Class of Agent | Agent | Dose* |
---|---|---|
Broad-spectrum antibiotic agents† | Piperacillin/tazobactam | 3.375 g IV q 6 h |
Meropenem | 0.5-1 g IV q 8 h | |
Imipenem/cilastatin | 0.5-1 g IV q 6-8 h | |
Gram-positive agents‡ | Vancomycin | 1-1.5 g IV q 12-24 h |
Daptomycin§ | 4-6 mg/kg IV daily | |
Quinupristin/dalfopristin | 7.5 mg/kg IV q 8 h | |
Linezolid | 600 mg IV q 12 h | |
Tigecycline|| | 100 mg IV load, 50 mg IV q 12 h | |
Antifungal agents | Voriconazole | 6 mg/kg IV q 12 h × 2, then 4 mg/kg IV q 12 h |
Posaconazole | Oral only: 200 mg 3-4 times daily | |
Caspofungin | 70 mg load, 50 mg IV daily | |
Anidulafungin | 200 mg load, 100 mg IV daily | |
Liposomal amphotericin B | 3-10 mg/kg IV daily | |
Antiviral agents¶ | Ganciclovir | 2.5-5 mg/kg IV q 12 h |
Foscarnet | 90 mg/kg IV q 12 h |
* Please note that doses given do not account for renal or hepatic insufficiency common in critically ill patients. Prior to choosing an empirical antibiotic regimen, the clinician should carefully consider the patient scenario and medication side effects related to the specific patient.
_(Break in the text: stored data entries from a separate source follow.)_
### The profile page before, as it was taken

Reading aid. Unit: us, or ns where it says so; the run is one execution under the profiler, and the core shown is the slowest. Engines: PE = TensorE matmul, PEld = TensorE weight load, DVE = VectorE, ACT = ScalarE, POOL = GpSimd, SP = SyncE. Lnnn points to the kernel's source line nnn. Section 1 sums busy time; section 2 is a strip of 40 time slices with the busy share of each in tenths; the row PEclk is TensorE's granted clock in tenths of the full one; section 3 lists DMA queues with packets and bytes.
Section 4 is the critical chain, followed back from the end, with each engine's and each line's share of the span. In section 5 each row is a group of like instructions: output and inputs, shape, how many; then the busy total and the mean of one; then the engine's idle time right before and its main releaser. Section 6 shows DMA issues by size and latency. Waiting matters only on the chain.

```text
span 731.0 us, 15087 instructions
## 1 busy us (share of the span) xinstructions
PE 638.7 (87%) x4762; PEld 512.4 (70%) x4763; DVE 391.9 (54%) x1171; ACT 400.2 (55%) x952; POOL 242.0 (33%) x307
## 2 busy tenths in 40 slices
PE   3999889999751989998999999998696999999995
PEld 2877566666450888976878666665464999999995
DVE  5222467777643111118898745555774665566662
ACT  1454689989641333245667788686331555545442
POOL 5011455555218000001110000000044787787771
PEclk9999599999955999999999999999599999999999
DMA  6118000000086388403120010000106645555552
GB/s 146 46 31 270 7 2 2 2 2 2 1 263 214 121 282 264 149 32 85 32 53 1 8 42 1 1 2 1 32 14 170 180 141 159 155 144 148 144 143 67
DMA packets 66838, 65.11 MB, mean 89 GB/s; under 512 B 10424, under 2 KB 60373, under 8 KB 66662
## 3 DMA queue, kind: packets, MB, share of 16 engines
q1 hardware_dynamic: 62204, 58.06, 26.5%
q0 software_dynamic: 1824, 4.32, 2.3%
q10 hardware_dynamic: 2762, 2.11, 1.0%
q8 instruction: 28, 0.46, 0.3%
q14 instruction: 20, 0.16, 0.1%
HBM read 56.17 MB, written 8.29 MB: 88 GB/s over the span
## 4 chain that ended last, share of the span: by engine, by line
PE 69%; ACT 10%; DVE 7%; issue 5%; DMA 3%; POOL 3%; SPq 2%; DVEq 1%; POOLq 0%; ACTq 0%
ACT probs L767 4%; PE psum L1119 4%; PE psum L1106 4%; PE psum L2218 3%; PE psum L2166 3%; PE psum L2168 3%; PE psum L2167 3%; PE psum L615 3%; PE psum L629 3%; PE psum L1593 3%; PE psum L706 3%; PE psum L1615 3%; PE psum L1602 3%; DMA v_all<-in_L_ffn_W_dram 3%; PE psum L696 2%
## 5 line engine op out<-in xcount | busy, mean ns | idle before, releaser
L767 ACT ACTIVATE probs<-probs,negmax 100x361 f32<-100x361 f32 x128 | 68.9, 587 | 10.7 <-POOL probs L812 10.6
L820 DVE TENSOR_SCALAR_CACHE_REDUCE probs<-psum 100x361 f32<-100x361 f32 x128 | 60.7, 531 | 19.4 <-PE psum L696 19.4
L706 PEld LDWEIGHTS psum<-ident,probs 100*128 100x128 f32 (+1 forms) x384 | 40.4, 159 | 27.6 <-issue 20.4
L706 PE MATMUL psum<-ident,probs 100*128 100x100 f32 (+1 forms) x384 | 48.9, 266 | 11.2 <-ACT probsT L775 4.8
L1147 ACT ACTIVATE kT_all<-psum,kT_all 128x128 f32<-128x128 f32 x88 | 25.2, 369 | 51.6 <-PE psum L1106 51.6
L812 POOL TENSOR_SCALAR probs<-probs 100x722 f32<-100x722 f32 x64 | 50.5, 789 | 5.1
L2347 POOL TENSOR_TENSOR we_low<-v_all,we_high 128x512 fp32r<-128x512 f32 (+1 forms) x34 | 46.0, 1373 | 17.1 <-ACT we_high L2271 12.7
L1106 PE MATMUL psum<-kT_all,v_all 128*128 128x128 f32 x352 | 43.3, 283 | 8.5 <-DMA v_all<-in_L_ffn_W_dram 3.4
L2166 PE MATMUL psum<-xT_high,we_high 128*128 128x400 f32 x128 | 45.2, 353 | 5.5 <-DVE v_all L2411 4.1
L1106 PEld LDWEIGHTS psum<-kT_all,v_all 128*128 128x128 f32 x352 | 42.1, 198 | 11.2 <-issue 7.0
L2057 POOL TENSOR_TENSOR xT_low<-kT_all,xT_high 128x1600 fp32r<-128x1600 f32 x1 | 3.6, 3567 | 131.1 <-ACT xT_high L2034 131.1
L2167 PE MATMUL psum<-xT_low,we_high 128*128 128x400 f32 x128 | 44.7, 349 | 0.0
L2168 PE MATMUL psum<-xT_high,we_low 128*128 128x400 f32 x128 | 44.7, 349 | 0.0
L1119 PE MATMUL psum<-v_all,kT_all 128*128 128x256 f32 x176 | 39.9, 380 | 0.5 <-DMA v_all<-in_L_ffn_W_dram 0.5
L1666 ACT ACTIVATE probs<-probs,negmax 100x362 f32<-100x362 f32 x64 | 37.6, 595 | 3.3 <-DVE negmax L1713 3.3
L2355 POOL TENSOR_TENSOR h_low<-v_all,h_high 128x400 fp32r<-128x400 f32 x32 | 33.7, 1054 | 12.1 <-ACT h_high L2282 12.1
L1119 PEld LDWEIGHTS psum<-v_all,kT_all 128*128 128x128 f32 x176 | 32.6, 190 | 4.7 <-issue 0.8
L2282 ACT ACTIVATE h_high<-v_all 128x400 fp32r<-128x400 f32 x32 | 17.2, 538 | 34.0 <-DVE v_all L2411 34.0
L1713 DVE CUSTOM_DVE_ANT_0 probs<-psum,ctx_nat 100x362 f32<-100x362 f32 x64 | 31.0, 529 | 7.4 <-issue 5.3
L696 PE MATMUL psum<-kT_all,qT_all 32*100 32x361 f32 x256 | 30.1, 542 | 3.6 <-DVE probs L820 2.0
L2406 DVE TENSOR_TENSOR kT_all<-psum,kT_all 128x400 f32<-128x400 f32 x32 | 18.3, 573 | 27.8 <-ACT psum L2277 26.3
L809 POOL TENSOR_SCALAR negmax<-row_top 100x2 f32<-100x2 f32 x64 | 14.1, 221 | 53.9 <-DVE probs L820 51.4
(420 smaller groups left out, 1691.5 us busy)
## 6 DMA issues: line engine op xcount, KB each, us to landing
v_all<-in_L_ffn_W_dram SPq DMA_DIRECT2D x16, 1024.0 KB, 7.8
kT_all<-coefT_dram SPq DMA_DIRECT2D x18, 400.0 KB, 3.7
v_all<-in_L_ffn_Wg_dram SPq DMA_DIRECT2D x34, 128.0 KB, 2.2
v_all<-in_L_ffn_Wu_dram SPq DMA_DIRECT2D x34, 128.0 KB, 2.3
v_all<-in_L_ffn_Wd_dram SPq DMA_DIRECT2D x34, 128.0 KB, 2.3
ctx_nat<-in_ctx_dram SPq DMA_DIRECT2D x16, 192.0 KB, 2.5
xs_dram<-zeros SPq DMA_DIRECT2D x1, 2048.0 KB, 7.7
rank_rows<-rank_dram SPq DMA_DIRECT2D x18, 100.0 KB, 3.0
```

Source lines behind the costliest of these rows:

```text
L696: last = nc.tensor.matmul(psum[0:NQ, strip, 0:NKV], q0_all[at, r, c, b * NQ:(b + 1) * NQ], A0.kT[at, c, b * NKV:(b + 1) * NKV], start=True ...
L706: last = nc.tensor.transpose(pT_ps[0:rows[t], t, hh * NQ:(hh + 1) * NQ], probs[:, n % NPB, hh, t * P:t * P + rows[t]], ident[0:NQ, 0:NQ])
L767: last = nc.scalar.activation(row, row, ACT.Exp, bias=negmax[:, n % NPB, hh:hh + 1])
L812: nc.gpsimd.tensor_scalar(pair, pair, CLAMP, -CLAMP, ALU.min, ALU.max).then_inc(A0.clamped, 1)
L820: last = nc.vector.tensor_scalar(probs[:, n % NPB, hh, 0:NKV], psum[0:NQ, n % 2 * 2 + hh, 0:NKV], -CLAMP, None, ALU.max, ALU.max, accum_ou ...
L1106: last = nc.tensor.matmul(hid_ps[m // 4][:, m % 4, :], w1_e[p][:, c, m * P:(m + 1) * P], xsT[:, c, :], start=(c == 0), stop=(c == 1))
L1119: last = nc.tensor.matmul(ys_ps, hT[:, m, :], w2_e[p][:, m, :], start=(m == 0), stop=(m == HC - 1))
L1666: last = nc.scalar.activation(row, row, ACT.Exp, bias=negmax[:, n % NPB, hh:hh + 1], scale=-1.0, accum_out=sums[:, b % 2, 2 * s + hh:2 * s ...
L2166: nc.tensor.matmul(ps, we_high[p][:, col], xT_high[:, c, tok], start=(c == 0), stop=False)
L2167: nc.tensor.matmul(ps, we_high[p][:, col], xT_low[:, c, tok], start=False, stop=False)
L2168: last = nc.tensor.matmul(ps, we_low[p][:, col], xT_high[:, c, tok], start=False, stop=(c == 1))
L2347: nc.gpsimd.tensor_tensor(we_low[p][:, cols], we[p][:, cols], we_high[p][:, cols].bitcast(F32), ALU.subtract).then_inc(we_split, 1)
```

† Rather than a single agent, combination agents covering both gram-negative organisms and anaerobes may be chosen (e.g., fluoroquinolone plus clindamycin or metronidazole). For cases with a strong suspicion for Pseudomonas aeruginosa infection, additional Pseudomonas coverage should be added (e.g., fluoroquinolone or aminoglycoside).
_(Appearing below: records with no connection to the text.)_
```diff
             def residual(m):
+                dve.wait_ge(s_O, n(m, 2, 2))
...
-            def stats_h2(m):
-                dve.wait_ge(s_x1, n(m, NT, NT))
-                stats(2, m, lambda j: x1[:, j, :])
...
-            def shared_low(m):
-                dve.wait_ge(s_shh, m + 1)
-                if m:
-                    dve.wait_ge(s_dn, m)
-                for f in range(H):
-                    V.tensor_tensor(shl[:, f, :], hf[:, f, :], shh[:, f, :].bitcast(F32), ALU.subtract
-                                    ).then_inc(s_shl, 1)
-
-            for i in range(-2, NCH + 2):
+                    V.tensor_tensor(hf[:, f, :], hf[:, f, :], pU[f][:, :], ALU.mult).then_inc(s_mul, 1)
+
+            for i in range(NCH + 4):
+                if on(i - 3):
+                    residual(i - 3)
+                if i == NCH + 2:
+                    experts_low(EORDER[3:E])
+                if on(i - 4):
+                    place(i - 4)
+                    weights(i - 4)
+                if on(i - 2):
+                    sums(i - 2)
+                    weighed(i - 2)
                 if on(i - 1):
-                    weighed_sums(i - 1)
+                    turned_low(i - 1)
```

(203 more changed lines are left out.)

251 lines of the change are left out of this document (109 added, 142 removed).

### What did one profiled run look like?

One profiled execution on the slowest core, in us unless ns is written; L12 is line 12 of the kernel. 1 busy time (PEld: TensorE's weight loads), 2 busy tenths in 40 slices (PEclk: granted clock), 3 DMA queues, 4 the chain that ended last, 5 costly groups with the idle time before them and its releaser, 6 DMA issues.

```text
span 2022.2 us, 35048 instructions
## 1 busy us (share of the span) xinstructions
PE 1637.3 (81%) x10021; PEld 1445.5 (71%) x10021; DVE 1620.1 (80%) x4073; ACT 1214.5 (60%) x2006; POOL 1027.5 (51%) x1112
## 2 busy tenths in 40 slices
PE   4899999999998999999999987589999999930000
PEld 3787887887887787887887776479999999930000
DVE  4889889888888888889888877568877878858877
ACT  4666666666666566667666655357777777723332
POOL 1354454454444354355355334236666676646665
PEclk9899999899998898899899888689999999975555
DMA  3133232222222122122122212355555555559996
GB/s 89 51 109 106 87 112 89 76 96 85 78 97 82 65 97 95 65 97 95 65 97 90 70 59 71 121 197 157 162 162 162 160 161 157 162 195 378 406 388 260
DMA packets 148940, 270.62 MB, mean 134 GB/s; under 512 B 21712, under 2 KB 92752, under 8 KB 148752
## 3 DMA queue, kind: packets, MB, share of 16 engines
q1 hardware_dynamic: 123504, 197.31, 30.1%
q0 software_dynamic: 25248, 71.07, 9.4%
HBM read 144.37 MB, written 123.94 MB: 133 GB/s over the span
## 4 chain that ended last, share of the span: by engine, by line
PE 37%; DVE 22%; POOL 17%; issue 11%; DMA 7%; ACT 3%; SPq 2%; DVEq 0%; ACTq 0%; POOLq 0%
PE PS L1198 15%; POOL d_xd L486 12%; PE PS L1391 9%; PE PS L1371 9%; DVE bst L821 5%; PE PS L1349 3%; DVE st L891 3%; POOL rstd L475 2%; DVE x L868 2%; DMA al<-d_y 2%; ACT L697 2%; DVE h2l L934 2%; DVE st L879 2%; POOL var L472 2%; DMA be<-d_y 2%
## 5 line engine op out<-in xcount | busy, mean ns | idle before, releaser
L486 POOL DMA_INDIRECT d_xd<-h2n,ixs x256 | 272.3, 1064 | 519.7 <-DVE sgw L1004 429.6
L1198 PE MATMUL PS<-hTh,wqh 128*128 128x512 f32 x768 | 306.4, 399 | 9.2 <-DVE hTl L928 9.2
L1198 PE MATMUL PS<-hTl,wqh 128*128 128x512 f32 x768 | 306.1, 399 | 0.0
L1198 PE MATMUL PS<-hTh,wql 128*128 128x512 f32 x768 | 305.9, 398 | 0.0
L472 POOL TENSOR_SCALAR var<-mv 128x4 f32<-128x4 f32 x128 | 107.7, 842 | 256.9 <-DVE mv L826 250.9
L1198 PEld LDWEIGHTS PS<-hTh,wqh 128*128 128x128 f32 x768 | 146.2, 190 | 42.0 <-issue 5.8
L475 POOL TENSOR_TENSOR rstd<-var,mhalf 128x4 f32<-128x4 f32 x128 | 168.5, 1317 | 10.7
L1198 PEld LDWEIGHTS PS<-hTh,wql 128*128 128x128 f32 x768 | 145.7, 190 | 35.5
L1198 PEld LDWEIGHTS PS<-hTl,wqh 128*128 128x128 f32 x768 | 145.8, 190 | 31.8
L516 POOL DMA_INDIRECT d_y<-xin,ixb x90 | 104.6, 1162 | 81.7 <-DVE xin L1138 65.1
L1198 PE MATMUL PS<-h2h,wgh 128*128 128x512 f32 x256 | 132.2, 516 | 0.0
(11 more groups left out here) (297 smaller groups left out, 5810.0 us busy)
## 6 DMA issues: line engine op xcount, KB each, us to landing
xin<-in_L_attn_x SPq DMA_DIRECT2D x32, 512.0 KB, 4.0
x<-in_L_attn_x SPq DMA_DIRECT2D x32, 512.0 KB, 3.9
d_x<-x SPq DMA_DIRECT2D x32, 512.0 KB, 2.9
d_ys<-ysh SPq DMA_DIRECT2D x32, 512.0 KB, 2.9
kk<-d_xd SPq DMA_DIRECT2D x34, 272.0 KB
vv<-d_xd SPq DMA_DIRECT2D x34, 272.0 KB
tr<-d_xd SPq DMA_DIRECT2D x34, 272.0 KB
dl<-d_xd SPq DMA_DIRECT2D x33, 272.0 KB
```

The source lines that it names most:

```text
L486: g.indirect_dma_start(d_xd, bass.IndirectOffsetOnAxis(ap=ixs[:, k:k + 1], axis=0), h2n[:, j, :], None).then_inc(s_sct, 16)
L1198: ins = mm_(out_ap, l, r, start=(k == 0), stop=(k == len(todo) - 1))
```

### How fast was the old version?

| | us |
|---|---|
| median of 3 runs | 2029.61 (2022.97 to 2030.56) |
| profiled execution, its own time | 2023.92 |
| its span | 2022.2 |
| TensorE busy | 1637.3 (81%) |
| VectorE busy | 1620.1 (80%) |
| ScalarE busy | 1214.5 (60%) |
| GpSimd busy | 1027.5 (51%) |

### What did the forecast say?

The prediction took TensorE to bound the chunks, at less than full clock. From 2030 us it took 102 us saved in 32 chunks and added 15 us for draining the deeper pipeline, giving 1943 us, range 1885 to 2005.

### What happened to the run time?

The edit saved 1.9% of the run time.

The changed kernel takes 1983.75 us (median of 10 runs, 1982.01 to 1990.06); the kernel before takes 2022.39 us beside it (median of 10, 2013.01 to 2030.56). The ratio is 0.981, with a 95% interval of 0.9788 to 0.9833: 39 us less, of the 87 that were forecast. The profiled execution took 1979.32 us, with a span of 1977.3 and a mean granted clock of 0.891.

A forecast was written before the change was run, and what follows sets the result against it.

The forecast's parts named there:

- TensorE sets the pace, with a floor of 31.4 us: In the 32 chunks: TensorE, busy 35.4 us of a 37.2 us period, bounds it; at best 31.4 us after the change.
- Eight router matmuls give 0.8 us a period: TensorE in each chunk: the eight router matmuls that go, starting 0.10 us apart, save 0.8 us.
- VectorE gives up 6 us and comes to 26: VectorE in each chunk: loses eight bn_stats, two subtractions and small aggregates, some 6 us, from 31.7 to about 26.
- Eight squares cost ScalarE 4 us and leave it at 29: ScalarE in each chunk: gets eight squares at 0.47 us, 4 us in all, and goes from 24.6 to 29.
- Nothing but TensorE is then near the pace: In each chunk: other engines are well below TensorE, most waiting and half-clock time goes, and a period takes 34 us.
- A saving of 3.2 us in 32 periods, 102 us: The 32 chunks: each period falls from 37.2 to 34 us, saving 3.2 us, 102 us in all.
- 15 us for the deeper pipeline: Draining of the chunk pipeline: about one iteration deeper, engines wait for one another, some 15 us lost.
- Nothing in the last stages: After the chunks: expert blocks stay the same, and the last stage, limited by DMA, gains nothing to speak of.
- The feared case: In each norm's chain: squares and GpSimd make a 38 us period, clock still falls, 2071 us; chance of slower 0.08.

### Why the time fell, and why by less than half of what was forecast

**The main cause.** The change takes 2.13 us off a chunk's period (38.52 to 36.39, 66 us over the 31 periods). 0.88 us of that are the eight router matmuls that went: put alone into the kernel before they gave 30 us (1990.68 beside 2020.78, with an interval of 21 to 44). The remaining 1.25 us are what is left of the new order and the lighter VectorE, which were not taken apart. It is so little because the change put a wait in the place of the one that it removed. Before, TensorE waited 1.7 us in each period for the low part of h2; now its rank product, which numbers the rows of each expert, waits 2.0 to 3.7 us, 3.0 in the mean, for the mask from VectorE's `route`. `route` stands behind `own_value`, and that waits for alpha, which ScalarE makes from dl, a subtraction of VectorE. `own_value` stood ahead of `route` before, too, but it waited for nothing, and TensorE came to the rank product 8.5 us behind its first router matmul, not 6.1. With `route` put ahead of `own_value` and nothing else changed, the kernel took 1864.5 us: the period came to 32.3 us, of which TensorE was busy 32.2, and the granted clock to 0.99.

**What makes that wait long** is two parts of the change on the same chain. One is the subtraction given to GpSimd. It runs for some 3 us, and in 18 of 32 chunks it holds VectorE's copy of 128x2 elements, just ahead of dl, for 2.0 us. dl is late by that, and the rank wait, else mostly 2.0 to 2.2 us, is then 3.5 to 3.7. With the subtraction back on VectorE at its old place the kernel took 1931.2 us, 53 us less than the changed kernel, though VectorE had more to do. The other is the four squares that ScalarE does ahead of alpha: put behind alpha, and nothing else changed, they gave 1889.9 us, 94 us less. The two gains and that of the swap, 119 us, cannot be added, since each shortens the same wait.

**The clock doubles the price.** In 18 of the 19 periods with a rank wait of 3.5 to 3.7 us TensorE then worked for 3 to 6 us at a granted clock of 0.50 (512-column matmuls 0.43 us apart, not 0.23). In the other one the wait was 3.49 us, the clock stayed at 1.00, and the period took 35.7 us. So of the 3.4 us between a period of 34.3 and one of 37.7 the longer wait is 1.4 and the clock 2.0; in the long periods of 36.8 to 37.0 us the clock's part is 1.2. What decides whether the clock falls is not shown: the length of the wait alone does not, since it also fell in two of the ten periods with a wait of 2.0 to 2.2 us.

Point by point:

‡ When vancomycin-resistant Enterococcus faecium infection is suspected, one of the latter 4 choices should be employed.
§ Daptomycin is not indicated for treatment of pneumonia (package insert).
|| Tigecycline is not indicated for treatment of hospital-acquired pneumonia (package insert).
¶ Antiviral agents directed toward herpesvirus family (most commonly CMV). Adjust for other viruses.